Descriptions, Reviews, Etc.
Publisher Description:
Existentialisms arise when the foundations of being, such as meaning, morals, and purpose come under assault. In the first-wave of existentialism, writings typified by Kierkegaard, Dostoevsky, and Nietzsche concerned the increasingly apparent inability of religion, and religious tradition, to
support a foundation of being. Second-wave existentialism, personified philosophically by Sartre, Camus, and de Beauvoir, developed in response to similar realizations about the overly optimistic Enlightenment vision of reason and the common good.

The third-wave of existentialism, a new existentialism, developed in response to advances in the neurosciences that threaten the last vestiges of an immaterial soul or self. Given the increasing explanatory and therapeutic power of neuroscience, the mind no longer stands apart from the world to
serve as a foundation of meaning. This produces foundational anxiety.

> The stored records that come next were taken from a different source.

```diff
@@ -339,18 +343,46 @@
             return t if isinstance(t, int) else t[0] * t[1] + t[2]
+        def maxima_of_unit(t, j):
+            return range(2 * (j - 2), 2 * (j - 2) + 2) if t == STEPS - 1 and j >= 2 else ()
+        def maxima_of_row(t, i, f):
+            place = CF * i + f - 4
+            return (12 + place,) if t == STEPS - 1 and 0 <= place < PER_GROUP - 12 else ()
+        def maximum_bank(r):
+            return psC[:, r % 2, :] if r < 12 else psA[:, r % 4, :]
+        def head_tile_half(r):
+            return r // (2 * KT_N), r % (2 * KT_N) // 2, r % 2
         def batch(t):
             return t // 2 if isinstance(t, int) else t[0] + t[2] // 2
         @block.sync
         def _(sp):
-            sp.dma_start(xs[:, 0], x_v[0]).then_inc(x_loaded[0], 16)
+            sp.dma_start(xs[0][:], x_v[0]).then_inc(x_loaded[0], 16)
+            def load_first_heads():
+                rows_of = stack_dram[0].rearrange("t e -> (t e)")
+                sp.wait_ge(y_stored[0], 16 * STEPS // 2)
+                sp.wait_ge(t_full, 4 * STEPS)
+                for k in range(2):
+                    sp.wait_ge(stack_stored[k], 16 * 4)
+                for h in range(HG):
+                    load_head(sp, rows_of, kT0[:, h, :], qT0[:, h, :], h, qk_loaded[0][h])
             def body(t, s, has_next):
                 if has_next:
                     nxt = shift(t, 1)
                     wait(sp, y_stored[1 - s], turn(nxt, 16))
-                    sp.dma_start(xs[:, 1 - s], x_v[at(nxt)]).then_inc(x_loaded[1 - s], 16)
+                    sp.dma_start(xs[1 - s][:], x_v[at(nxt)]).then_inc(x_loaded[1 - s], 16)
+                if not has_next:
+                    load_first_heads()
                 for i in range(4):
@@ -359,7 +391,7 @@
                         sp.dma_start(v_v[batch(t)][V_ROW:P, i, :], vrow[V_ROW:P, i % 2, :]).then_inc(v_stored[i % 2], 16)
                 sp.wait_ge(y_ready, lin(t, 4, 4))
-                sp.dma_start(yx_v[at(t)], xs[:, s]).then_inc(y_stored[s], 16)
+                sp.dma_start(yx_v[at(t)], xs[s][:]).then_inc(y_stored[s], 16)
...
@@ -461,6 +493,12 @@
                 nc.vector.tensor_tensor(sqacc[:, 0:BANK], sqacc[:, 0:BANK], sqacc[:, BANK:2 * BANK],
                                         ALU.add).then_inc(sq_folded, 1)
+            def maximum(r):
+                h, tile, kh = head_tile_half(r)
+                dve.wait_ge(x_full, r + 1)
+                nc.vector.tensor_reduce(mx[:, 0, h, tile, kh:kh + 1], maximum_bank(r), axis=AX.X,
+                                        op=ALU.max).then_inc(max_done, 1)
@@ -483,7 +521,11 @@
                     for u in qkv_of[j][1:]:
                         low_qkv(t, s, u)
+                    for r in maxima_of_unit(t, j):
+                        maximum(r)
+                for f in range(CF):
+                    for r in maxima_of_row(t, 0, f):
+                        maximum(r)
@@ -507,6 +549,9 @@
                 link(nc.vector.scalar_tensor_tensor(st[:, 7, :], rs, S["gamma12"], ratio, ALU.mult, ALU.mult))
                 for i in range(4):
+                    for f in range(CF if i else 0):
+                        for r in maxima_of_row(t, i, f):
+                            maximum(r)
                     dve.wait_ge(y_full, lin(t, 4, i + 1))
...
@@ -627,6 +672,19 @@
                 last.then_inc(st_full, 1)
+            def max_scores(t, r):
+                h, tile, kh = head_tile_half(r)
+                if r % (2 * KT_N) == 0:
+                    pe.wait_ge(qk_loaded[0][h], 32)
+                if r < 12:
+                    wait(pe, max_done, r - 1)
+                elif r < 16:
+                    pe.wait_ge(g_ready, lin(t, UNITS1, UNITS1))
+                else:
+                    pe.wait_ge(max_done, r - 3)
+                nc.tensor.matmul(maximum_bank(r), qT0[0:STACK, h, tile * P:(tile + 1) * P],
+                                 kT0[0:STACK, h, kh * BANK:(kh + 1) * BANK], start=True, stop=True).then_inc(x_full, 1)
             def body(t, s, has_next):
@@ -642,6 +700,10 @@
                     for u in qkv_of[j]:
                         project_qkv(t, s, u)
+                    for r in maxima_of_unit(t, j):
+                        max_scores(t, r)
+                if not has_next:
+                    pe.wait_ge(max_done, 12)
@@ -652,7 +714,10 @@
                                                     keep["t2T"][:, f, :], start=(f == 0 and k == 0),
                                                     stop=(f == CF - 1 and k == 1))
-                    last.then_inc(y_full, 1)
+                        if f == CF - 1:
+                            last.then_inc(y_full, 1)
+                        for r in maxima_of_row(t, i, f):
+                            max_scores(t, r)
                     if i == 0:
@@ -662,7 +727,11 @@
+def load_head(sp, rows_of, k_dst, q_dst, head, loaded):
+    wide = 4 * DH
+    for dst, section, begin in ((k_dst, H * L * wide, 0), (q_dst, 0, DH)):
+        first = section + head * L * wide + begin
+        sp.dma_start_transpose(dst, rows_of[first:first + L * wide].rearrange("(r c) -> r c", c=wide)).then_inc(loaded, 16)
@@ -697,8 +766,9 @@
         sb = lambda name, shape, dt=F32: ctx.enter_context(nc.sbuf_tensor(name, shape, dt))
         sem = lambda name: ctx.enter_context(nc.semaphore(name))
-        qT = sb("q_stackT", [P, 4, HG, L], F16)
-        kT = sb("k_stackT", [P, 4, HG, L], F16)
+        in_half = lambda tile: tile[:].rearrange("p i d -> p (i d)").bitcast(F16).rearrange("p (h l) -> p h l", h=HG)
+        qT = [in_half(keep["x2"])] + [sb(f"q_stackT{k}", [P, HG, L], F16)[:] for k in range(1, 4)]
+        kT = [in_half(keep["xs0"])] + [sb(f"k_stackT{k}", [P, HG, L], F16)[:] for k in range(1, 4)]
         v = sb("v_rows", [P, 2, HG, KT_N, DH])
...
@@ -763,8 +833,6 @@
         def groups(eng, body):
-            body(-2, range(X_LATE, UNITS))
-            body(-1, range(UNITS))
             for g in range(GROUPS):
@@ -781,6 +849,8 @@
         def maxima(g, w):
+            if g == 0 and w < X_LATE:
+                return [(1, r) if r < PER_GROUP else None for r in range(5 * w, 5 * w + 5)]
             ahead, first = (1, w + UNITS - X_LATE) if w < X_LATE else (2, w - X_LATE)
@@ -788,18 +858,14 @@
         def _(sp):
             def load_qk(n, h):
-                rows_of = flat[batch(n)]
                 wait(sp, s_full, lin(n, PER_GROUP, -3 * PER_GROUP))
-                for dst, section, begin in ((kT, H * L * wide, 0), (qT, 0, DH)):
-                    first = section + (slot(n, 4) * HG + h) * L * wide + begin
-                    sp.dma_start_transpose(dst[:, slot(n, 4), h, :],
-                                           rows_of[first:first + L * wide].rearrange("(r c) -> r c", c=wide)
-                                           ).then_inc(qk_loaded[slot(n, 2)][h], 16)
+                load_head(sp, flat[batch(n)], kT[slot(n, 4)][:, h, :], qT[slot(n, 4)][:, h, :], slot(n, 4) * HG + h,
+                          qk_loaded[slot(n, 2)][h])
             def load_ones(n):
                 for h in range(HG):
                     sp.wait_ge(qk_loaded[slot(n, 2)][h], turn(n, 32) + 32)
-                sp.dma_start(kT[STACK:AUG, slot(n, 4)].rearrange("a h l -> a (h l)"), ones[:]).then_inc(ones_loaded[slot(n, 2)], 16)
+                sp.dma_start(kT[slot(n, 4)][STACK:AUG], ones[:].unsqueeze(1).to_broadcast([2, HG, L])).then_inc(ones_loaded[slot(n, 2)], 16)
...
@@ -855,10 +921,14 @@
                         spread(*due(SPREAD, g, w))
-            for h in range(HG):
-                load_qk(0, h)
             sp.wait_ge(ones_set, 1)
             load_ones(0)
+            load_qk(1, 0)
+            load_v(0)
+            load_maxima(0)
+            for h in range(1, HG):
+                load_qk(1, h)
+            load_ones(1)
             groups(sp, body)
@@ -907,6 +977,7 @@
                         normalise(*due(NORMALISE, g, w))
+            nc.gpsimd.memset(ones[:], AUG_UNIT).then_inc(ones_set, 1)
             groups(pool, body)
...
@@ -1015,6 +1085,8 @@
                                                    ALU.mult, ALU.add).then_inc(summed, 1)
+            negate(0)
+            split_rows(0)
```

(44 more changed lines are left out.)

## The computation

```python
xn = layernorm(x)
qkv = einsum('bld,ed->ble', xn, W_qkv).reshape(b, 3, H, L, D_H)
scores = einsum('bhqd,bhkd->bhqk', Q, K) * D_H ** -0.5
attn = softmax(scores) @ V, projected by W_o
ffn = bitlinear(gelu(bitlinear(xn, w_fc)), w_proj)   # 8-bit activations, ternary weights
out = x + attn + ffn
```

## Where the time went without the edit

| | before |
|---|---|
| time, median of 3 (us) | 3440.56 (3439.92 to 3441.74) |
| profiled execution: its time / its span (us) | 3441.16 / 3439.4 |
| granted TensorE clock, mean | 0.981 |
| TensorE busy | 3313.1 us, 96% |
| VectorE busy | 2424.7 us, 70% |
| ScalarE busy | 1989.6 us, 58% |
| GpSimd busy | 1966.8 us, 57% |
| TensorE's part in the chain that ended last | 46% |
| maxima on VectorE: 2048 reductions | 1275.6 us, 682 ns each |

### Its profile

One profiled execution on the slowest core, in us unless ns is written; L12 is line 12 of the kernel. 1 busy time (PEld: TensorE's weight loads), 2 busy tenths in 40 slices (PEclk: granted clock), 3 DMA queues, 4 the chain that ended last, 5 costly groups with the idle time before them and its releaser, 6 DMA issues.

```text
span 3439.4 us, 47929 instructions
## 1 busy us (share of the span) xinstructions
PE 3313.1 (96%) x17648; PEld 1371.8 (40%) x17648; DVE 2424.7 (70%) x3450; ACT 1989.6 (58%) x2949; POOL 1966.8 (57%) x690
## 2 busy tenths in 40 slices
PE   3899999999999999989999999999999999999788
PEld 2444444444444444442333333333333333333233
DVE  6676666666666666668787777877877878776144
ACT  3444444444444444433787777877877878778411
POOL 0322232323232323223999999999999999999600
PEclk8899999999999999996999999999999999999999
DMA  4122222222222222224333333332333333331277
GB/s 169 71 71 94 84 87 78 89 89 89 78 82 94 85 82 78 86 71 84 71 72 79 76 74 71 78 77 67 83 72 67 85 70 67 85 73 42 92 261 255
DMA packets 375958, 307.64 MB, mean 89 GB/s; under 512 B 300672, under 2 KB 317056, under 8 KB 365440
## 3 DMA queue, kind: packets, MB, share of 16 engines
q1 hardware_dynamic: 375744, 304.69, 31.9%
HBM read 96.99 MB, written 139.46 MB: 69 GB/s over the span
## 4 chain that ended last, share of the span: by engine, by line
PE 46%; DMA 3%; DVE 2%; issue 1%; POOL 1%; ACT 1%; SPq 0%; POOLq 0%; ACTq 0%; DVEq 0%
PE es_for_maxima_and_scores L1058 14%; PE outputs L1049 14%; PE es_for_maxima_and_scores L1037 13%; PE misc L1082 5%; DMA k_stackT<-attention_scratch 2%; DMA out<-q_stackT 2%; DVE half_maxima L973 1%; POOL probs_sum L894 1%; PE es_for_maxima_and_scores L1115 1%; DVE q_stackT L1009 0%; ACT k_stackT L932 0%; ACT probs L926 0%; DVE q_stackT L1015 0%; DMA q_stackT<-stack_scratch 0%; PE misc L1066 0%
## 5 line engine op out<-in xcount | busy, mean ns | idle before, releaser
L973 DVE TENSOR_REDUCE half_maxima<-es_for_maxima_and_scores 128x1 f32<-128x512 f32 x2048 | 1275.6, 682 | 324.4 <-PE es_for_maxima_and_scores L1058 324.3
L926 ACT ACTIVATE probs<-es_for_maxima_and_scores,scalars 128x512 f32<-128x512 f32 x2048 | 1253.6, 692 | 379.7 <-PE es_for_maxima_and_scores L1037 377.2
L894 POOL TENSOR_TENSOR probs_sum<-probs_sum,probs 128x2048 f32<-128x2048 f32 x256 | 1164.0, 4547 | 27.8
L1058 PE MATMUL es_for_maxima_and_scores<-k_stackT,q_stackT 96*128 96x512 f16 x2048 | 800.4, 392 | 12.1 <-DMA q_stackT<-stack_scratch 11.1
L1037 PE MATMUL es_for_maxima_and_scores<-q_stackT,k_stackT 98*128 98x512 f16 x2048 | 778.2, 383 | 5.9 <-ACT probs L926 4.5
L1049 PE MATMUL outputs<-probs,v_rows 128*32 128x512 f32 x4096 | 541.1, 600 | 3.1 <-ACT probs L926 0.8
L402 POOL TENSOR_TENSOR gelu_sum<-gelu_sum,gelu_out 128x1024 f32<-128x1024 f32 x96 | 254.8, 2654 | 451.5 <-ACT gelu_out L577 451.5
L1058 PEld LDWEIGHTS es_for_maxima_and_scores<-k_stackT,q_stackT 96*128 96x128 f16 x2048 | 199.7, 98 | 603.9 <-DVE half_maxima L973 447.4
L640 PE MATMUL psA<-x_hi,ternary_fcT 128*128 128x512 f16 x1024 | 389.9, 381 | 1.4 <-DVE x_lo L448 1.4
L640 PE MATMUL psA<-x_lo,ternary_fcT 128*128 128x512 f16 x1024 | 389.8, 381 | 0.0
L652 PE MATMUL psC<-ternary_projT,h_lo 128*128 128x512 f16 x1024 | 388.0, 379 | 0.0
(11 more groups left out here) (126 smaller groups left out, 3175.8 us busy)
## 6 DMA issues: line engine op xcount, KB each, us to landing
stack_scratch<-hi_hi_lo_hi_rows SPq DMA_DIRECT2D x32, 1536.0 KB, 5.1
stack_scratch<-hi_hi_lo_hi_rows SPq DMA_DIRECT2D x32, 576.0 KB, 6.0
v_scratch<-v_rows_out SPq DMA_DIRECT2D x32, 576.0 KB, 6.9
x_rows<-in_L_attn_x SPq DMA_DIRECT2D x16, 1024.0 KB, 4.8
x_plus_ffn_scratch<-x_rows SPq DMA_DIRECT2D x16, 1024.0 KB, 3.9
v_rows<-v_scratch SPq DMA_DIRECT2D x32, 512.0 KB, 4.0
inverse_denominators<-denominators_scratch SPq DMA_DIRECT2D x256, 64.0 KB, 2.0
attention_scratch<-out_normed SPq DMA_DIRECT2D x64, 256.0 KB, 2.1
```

In Neuroexistentialism, a group of contributors that includes some of the world's leading philosophers, neuroscientists, cognitive scientists, and legal scholars, explores the anxiety caused by third-wave existentialism and possible responses to it. Together, these essays tackle our
neuroexistentialist predicament, and explore what the mind sciences can tell us about morality, love, emotion, autonomy, consciousness, selfhood, free will, moral responsibility, law, the nature of criminal punishment, meaning in life, and purpose.